Отстраненность от еврейского полюса кажется необратимой, когда русские духотворцы сконцентрировали всю эпопею страданий вокруг «неповинной слезы ребенка» и создали оригинальную философию духа, о которой следует говорить особо и отдельно. Необходимо только заметить, что в глубинном субстрате этой логии находятся основания, в той или иной мере нейтрализующие подобную отстраненность, и даже в сугубо специфическом русском аспекте рассматриваемой проблемы русские духовники не могут обойтись без аналогий с еврейскими стереотипами. В качестве ремарки полезно привести замечание одного из идеологов В. В. Розанова об этой философии, которая базируется «на страдании без вины: и не стариков страдании, не взрослых, не людей какого-либо чина и состояния, но именно и специально одних только детей… и как апокрифические книги не велено читать, предосудительно держать, одобрительно уничтожить: так дети апокрифические не прямо, но косвенно указуются к вычерку из „книги живота“. Моисей и его судьба, но без дочери фараоновой, a priori вырисовываются. И вырисовывается нужда, сердечная принужденность, подумать о вторичном „Исходе“, аналогичном Моисееву» (1998, с. 15). Достаточно лишь беглого ознакомления с credo этой философии, страстно поданного Достоевским, чтобы узреть, какую бездонную пропасть человеческих страданий включает в себя человек (по роману Достоевского — Иван Карамазов) и какой горячий, все испепеляющий образ человеческой боли найден писателем: слеза ребенка. Этот образ уникален и состоит из двух частей: слезы, невинные и жгучие, изливающие ни с чем не сравнимое детское горе, и суть которого близко передает только еврейская идиома плача, и русская идиома "ребенка", несущая безмерную, чисто русскую трогательность. У Достоевского сказано: «Если все должны страдать, чтобы страдать, — чтобы страданиями купить вечную гармонию, то при чем тут дети, скажи мне пожалуйста?… а потому от высшей гармонии совсем отказываюсь. Не стоит она слезенок хотя бы одного только того замученного ребенка, который бил себя кулачонком в грудь и молился в зловонной конуре своей неискупленными слезами своими к „Боженьке“! Не стоит, потому что слезки его остались неискупленными. Они должны быть искуплены, иначе не может быть и гармонии». Искупленные слезы — это русский эквивалент еврейского чувства слез. Это еще более усугубляет мистерию «спородненности» русского и еврейского монументов, оставляя при этом неоспоримым факт ее наличия.

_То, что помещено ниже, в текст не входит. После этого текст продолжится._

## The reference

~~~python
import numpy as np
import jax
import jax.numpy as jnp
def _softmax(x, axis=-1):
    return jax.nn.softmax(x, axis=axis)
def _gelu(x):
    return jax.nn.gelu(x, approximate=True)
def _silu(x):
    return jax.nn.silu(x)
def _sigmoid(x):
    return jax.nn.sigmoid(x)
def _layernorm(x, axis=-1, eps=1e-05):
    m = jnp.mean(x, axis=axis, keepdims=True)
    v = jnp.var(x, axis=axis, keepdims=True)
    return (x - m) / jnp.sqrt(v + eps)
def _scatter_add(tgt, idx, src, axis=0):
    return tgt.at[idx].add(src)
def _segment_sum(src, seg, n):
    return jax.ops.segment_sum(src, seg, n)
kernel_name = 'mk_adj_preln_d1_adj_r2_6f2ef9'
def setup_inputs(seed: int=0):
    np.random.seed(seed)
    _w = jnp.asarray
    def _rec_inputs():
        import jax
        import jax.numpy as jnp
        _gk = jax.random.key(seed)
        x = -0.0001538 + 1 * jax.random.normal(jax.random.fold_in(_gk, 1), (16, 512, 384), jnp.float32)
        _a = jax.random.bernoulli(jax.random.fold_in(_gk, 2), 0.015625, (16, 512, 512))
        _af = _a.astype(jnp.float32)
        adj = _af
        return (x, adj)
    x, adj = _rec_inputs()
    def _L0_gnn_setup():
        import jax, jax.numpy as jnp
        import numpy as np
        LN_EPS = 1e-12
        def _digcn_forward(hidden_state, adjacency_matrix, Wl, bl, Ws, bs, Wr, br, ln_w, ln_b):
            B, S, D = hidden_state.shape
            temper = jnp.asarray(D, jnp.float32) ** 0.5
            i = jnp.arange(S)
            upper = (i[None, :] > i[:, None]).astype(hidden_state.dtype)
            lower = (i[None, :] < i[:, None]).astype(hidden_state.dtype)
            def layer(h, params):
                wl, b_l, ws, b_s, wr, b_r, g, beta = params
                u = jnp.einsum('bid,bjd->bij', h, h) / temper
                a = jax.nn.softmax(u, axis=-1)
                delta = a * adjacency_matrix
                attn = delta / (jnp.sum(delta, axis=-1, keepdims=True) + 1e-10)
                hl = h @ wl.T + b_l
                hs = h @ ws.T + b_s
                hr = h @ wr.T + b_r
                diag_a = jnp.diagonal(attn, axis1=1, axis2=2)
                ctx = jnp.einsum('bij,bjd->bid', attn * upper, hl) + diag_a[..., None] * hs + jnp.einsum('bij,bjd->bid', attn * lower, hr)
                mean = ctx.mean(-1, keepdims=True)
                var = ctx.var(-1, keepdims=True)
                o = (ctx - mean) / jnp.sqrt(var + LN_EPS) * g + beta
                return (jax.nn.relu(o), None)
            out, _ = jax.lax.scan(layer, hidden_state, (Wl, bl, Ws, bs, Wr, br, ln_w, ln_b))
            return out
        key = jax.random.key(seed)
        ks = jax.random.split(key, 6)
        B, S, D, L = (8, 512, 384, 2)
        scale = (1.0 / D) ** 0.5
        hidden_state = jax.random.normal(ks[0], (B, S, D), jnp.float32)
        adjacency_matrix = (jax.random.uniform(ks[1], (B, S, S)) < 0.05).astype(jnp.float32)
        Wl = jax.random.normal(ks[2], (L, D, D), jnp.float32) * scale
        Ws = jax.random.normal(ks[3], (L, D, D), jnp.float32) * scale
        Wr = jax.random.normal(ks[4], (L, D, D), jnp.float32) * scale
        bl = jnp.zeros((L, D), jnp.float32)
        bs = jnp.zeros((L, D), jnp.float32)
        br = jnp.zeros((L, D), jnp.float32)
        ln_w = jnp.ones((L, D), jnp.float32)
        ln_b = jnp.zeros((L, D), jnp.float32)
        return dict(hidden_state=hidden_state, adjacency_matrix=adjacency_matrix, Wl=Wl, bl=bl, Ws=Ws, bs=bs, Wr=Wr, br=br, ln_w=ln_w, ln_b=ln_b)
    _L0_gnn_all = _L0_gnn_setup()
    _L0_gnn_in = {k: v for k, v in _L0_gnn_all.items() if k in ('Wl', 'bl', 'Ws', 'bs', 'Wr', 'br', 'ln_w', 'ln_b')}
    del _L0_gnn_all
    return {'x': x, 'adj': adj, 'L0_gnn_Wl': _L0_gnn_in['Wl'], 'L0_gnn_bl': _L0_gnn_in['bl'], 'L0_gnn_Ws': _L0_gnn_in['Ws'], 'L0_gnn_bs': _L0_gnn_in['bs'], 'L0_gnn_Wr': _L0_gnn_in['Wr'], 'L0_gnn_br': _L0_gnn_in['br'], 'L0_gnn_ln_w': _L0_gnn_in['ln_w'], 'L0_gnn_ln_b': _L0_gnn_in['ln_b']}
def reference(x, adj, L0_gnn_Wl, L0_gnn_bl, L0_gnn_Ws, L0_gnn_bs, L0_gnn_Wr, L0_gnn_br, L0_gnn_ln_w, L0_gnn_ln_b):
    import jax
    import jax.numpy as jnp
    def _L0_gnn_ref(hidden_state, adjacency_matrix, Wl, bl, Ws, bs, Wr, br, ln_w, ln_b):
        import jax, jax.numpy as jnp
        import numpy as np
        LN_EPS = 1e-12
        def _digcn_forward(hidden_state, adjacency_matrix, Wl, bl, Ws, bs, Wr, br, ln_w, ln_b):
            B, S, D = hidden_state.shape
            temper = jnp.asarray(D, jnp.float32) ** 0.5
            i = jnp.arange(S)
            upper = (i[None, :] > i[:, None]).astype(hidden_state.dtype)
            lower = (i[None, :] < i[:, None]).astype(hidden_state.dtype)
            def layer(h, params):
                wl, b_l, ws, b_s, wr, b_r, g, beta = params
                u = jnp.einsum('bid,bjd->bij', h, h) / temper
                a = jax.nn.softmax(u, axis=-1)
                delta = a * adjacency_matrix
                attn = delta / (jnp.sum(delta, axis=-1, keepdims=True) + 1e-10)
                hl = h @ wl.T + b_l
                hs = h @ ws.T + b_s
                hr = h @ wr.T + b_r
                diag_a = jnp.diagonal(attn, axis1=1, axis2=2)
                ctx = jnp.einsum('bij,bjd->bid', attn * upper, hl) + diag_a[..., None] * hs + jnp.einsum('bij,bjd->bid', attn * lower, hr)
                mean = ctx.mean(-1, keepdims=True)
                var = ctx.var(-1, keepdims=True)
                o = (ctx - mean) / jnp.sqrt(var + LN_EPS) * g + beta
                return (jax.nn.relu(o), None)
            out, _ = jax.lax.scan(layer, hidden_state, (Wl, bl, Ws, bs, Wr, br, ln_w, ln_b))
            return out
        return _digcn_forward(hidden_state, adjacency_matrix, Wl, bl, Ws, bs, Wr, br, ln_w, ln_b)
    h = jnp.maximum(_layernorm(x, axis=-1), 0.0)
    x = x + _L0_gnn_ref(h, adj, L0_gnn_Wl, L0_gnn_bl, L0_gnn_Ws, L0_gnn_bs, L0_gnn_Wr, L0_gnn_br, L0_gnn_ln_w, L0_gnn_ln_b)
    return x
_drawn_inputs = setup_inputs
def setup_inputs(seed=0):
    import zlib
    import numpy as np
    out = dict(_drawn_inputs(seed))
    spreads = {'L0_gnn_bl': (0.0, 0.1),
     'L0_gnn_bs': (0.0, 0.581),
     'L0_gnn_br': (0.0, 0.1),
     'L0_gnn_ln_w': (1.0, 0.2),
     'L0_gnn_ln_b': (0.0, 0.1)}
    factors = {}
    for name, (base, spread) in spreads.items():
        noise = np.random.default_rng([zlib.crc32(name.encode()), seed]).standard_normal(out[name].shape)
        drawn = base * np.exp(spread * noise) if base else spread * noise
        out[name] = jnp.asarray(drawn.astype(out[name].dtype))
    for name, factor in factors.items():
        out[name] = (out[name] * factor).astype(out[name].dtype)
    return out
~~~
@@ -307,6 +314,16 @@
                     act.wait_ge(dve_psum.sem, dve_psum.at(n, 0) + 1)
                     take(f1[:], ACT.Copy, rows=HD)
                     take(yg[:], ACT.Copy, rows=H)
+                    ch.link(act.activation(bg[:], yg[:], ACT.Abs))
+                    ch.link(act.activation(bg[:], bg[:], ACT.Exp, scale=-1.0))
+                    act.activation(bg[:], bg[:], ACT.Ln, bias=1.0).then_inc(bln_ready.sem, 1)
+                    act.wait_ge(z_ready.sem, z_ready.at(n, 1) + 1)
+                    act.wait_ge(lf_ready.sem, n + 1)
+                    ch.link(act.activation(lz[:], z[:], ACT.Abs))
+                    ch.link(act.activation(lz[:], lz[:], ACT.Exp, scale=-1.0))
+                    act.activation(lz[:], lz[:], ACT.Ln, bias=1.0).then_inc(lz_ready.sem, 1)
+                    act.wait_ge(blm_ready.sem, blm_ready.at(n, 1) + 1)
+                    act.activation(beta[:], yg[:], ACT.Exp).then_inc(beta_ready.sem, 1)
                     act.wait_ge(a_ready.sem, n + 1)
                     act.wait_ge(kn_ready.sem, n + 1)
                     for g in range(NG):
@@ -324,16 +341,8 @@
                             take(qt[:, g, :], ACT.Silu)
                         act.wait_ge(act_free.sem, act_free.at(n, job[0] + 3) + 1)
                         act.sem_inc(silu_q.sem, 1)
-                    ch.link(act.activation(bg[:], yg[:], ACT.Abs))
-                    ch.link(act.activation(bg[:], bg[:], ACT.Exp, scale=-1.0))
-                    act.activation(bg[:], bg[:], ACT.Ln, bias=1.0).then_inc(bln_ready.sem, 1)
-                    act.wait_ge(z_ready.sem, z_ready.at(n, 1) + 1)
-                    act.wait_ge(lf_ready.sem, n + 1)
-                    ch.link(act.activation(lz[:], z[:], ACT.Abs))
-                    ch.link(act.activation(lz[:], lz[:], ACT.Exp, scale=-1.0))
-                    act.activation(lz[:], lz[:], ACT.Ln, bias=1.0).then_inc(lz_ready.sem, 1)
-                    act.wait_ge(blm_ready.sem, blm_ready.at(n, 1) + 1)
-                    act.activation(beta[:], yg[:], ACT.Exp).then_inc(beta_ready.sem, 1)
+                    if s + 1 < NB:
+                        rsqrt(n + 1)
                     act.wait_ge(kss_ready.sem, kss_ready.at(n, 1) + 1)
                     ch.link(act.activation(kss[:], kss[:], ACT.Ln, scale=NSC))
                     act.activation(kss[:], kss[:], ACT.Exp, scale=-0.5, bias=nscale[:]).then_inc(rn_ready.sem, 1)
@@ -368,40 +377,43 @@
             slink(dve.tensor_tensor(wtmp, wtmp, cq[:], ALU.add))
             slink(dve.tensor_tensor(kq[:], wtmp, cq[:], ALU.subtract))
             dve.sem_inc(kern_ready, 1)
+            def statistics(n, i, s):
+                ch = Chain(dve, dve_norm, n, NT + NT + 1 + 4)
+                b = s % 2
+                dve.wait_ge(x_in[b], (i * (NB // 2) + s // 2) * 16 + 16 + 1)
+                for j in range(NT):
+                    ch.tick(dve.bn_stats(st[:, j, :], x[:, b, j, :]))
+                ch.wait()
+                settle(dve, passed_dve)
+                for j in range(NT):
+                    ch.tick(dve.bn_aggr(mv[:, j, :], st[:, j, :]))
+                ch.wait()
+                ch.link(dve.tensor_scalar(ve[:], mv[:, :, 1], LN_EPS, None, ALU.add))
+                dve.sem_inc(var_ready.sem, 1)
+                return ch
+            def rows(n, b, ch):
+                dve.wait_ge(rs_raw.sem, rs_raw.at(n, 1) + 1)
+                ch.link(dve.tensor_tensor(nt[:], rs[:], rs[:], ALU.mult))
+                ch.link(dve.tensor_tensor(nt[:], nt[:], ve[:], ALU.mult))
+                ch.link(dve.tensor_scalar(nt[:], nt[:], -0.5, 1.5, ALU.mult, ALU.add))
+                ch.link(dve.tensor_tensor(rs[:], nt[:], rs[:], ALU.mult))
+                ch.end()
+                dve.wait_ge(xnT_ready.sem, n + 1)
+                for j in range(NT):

Таким образом, духовный подход определенно выводит слезы в качестве действующего стимула еврейской духовности, но как раз подобный ракурс высвечивает и своеобразие еврейских слез, ибо нелепо помыслить, что еврейская экзистенция может определяться плаксивой духовностью, только базироваться лишь на плаче, на чистых слезах. Еврейская духовность динамически формируется не только через посредство комплекса слез, но и необходимо задействует некий особый реагент, нейтрализующий удручающий эффект слез, — и таким реагентом в еврейском мире служит смех. Смех, ставший умозрительным выводом как антитеза слез, является таковым в собственно психологическом разрезе и в таком качестве пользуется большим предпочтением, чем слезы, будучи источником удовольствия и утешения. Хотя обыденная очевидность свидетельствует о постоянном соседстве и даже связи смеха и слез (ситуация — смех сквозь слезы), но в традиционной психологии оба феномена несут самостоятельные нагрузки и, как отдельные объекты познания, осознаны далеко не равнозначно, где смех, называемый «юмором», намного превосходит слезы, — достаточно сослаться на капитальную сводку Т. Липпса «Komik und Humor» (1898). (Кстати, humor (юмор) по-латински значит «влага, жидкость»). Поэтому еврейская натура, сочленив в себе смех и слезы и выразив через эту связь режим своей духовности, оказалась за пределами рационального знания, подтвердив свою принадлежность к загадочному рациональному «незнанию». Только в одной отрасли знания, а именно, психоанализе, еврейский смех оказался познанным гораздо глубже, чем академический юмор. Если еврейским раскрытием феномена чувства слез философия обязана русскому духовнику Вл. Соловьеву, то аналогичное еврейское истолкование смеха произведено Зигмундом Фрейдом, который в данном постижении открыто объявил основания своего творчества: «Будучи евреем, я был свободен от многих предвзятых мнений, которые сковывают мышление других людей. Будучи евреем, я был также предрасположен к оппозиции и отказу от согласия с единодушным большинством».